→ **Your goal**: Read the records below and copy each line that contains "tiles".

→ **Data section**:
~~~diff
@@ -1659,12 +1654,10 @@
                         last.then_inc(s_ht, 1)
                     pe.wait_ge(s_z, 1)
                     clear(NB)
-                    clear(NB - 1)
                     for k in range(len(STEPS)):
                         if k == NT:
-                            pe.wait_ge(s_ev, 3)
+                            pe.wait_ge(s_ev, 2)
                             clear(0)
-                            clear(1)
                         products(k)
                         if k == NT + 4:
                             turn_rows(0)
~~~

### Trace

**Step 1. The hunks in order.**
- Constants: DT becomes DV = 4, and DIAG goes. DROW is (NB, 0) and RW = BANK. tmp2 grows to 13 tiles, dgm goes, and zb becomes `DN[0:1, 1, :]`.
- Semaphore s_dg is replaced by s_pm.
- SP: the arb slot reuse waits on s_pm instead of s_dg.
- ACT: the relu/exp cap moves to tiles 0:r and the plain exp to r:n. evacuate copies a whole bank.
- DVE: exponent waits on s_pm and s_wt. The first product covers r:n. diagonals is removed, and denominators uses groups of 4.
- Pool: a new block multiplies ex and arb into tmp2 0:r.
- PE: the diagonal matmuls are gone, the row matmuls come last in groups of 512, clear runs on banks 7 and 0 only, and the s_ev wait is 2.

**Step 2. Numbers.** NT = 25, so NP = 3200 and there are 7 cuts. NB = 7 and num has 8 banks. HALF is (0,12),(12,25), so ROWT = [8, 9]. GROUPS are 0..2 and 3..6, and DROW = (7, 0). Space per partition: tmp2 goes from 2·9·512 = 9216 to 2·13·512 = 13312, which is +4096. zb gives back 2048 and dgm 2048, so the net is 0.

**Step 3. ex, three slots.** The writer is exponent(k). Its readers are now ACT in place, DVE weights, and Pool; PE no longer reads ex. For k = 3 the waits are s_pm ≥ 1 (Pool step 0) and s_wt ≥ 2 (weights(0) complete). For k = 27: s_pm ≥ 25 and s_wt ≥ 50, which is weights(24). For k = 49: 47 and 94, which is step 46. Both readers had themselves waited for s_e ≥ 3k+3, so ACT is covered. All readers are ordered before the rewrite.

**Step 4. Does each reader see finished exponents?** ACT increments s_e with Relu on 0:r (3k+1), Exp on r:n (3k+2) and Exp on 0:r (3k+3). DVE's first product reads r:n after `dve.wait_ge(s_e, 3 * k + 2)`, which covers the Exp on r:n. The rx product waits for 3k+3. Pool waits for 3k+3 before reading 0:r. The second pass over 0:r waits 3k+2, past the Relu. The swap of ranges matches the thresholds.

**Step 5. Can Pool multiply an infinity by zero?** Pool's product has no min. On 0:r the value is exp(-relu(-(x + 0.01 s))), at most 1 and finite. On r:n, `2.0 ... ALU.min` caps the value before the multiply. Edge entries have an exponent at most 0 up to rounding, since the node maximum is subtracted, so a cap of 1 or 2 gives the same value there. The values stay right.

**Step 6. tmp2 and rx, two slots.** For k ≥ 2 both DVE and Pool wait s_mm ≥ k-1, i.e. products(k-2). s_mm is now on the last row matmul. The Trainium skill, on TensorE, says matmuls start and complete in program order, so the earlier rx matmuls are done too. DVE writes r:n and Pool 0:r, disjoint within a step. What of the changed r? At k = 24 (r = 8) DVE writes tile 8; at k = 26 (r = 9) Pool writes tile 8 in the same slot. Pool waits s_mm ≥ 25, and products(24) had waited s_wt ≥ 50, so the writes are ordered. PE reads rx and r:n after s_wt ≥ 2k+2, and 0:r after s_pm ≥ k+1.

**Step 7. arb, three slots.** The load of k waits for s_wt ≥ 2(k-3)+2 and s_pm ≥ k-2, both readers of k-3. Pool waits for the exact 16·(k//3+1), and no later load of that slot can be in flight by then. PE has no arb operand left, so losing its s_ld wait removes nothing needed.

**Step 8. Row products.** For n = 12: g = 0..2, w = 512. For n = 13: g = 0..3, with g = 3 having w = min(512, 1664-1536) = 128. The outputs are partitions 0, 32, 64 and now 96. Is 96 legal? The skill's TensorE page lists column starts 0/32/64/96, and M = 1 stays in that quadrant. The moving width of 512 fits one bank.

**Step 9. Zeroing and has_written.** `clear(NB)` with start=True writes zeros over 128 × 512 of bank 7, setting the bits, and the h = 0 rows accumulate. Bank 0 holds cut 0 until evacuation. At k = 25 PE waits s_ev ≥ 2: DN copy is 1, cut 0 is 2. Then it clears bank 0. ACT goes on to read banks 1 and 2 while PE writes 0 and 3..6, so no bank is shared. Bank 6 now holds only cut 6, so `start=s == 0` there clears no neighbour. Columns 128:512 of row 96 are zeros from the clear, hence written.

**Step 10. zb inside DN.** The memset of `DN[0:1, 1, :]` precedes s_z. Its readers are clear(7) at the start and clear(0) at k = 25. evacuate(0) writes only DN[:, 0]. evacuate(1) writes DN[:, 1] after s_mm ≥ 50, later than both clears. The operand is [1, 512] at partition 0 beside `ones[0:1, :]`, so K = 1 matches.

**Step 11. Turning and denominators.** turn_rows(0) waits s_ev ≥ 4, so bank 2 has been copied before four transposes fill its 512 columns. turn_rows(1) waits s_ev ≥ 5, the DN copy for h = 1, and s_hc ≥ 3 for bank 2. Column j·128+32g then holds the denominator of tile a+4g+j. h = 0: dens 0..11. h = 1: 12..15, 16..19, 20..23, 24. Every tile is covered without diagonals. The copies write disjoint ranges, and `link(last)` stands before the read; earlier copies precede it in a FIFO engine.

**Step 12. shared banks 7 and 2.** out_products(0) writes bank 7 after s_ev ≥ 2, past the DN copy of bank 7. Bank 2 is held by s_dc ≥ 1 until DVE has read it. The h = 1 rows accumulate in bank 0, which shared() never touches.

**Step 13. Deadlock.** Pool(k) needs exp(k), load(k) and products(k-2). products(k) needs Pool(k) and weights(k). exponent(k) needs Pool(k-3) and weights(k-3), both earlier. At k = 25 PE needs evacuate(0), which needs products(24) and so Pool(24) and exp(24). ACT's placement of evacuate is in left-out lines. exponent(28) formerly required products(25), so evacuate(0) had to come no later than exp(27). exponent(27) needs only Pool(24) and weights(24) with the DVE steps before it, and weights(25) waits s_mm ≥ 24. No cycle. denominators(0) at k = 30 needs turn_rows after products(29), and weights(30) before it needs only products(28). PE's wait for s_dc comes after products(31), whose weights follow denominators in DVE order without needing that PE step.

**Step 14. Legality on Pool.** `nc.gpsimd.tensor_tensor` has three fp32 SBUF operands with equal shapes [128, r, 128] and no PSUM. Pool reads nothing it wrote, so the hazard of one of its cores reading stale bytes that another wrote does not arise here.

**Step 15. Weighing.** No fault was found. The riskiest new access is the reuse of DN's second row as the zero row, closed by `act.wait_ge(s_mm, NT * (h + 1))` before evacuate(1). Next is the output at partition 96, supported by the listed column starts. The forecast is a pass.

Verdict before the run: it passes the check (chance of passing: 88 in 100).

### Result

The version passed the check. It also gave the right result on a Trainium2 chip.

→ **Expected output**:
- Constants: DT becomes DV = 4, and DIAG goes. DROW is (NB, 0) and RW = BANK. tmp2 grows to 13 tiles, dgm goes, and zb becomes `DN[0:1, 1, :]`.
- ACT: the relu/exp cap moves to tiles 0:r and the plain exp to r:n. evacuate copies a whole bank.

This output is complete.